What do trees do in the landscape? They provide a scale that is actually the setting for the entire garden. Take a moment to look at the trees that surround your living space. There are some principles that can guide you when choosing new selections for your space.

Essentially, a tree should have a function in the landscape. This of course is true of each and every element in the landscape but it is the trees that are visible each and every month of the year thus giving them added importance. Functionally, a tree should provide shade, beauty, fruit, flowers and/or colour. They provide the bones of the scape so should in fact be chosen with great care.

Are they proportionate with your house or do they tower above?

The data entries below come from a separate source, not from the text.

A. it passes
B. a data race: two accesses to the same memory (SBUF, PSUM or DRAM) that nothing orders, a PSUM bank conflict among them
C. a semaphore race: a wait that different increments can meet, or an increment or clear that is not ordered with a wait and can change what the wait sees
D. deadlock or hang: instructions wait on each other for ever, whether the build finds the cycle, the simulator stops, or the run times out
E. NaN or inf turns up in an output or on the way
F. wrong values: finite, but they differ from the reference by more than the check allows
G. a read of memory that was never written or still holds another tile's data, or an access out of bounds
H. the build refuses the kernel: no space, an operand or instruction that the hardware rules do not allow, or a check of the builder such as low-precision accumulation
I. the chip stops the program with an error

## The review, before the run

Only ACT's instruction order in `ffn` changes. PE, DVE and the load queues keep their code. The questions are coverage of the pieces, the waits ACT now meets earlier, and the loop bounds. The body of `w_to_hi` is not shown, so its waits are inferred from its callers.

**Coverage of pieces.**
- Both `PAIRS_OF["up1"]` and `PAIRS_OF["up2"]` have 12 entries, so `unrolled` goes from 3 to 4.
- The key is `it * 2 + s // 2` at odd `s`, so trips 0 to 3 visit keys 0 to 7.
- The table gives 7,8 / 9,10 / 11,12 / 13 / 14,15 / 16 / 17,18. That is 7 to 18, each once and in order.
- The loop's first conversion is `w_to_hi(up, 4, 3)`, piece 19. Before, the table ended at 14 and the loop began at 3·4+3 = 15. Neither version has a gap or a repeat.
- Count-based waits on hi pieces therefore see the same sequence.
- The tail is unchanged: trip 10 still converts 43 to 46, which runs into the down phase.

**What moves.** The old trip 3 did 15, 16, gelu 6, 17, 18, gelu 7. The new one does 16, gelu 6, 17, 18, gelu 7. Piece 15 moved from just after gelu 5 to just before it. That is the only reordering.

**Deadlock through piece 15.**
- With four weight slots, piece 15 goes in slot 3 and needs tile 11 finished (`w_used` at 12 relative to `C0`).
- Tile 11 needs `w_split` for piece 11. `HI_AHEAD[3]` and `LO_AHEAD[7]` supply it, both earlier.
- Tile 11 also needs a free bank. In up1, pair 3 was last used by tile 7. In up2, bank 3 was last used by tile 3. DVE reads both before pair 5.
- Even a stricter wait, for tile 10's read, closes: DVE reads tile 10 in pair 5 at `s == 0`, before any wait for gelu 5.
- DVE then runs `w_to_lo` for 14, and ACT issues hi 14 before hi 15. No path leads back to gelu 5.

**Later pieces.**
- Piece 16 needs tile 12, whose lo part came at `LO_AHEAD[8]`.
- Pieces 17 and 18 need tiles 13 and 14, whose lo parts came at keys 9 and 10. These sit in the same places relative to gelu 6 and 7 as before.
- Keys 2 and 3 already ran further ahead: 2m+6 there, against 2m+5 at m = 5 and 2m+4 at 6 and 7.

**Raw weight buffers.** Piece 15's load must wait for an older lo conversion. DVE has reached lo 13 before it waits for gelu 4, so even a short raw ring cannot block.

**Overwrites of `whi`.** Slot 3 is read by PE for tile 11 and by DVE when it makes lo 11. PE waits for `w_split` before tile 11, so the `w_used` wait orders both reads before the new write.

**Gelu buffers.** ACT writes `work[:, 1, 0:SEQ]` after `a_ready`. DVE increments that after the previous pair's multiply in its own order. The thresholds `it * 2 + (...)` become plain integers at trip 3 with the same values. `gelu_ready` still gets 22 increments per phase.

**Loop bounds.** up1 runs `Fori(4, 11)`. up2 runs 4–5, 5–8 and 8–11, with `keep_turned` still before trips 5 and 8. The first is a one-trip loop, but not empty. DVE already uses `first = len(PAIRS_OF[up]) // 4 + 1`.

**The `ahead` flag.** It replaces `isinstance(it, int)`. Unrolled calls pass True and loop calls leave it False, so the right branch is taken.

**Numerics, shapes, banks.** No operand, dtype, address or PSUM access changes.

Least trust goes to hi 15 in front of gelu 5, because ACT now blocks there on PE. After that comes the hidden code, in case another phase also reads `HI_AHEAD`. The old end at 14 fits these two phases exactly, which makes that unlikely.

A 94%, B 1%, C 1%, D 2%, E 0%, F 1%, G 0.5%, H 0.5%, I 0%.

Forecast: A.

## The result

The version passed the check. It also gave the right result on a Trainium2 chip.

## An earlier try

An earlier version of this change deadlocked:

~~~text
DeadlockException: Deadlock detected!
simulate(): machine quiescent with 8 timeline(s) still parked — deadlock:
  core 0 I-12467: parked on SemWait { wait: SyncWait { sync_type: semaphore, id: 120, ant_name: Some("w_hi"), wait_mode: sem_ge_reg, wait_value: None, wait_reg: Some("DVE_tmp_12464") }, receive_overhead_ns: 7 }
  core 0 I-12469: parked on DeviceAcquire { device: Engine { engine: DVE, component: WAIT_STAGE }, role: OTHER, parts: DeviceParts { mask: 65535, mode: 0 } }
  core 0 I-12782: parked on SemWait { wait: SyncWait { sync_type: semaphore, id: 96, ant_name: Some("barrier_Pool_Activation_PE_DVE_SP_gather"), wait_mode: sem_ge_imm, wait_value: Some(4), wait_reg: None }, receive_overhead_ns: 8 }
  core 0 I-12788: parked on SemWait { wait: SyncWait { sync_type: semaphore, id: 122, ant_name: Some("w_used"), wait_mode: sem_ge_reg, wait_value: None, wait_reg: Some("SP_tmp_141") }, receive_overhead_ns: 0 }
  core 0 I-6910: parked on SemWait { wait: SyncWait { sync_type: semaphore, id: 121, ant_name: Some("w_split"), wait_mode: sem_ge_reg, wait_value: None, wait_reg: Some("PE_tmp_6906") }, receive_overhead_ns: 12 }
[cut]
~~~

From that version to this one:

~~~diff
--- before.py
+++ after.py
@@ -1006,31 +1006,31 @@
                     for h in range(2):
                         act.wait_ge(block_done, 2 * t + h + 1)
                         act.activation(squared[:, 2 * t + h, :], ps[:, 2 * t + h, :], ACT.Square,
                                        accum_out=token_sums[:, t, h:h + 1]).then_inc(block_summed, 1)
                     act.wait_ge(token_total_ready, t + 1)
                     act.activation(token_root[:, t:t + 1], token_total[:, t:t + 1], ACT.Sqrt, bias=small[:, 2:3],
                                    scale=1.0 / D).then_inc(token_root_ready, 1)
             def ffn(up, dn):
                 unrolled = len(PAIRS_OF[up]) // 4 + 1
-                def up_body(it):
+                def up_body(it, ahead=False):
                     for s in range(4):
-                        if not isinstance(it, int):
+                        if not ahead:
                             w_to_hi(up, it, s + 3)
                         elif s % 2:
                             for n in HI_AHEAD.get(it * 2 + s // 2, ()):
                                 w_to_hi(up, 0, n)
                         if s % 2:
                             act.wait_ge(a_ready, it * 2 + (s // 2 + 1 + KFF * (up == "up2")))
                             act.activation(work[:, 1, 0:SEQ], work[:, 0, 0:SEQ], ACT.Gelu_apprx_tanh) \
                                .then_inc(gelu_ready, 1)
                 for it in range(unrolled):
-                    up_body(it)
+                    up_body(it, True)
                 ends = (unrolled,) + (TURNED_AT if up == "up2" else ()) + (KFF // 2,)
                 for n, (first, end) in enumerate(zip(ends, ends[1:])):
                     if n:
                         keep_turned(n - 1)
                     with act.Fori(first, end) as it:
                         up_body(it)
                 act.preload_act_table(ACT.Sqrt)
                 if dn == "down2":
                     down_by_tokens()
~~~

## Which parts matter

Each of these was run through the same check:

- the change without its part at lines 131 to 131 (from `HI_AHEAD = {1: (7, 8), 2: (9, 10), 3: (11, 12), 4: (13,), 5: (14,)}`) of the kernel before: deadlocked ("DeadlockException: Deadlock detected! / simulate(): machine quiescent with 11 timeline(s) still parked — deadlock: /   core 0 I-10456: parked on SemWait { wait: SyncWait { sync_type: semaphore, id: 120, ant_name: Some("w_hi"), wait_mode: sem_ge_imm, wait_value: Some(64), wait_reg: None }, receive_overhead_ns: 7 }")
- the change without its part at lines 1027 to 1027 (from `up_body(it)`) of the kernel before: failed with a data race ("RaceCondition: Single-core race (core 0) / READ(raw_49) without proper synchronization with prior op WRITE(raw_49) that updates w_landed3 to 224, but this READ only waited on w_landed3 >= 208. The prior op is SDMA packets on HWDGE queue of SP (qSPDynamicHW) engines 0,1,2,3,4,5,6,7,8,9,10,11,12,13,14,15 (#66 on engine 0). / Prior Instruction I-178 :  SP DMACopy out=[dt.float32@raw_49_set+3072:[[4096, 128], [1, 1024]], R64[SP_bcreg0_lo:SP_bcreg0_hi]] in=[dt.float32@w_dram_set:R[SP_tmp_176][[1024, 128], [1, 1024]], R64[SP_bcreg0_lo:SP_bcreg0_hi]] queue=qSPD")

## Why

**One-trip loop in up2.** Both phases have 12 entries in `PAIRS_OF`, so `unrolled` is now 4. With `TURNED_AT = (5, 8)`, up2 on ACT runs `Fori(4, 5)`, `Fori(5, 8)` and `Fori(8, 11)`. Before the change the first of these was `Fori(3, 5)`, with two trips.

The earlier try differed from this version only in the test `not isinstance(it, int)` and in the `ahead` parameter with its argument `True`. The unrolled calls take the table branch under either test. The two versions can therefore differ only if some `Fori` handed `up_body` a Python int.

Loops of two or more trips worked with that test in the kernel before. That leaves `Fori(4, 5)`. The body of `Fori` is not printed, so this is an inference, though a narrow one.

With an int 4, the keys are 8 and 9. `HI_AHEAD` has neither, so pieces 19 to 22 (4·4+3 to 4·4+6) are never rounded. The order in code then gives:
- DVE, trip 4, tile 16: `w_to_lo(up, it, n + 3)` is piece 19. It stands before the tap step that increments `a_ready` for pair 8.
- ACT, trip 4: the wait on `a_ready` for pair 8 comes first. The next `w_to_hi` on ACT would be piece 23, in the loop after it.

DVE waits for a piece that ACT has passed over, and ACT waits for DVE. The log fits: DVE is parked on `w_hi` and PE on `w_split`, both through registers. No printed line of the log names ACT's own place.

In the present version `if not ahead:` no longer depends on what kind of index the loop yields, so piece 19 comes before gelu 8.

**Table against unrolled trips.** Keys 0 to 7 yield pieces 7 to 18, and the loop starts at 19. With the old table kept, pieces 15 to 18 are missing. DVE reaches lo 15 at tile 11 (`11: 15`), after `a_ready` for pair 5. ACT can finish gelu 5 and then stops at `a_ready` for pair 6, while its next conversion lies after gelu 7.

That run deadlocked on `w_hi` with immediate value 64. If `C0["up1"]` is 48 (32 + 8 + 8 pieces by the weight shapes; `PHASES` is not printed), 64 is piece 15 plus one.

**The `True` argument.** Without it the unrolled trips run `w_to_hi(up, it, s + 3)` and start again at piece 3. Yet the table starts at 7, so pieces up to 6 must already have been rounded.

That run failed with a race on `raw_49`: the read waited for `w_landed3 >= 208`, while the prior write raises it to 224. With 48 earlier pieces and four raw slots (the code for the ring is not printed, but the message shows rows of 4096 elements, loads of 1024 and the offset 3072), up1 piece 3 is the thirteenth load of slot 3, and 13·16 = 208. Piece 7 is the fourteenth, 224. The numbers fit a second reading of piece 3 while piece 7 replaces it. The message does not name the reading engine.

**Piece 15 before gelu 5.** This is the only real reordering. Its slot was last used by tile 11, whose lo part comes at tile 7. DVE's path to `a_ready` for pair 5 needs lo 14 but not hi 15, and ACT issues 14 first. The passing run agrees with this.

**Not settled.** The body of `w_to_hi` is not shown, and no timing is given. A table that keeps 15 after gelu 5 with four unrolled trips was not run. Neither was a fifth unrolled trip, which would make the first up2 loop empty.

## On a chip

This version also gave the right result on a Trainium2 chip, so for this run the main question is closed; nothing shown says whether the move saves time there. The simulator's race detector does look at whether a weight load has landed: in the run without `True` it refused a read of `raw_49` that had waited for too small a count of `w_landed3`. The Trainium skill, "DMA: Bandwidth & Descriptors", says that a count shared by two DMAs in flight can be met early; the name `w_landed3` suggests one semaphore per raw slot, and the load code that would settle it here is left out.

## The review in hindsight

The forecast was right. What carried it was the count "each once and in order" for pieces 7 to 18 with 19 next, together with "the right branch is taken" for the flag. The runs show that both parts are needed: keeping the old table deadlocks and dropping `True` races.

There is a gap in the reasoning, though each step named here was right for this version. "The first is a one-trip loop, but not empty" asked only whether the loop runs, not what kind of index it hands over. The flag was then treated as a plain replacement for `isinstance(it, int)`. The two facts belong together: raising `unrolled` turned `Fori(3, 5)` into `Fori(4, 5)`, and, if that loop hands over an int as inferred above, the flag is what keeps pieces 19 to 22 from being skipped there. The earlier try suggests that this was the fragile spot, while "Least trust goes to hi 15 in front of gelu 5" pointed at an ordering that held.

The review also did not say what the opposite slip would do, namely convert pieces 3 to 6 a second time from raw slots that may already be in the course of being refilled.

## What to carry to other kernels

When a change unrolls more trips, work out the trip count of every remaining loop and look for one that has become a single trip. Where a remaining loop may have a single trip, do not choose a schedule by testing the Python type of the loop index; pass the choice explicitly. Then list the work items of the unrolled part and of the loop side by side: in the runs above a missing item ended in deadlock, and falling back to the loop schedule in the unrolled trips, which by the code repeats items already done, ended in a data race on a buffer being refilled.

Believe it or not the trees around your home should be chosen for their mature size to be in scale with the rest of the landscape – including the house. Therefore, a bungalow should have trees that are smaller in stature than a larger and taller home and garden. In most cases this does not happen. Towering trees are the norm. But from the perspective of the landscaper, that is not actually desirable as huge trees around a small house actually make the house appear even smaller.

For those of us who live in a climate with four seasons and one of which is extremely long (this season is not summer), it is also important to choose trees that are attractive even when they are dormant. Get more landscape value by selecting trees with interesting bark, flowers, fruit that is retained so even in the dead of winter they have attractive features. When everything in the landscape is “shades of grey” a little bit of colour is hugely appreciatd.

So, even though it is November, take a moment to study the trees around you. Appreciate their value – in fact be awed by them! Learn about the trees that do best in our climate and look for interesting features. Next week look for an article on the best trees and shrubs with interesting features.

I hope you enjoy the magic of the trees around us.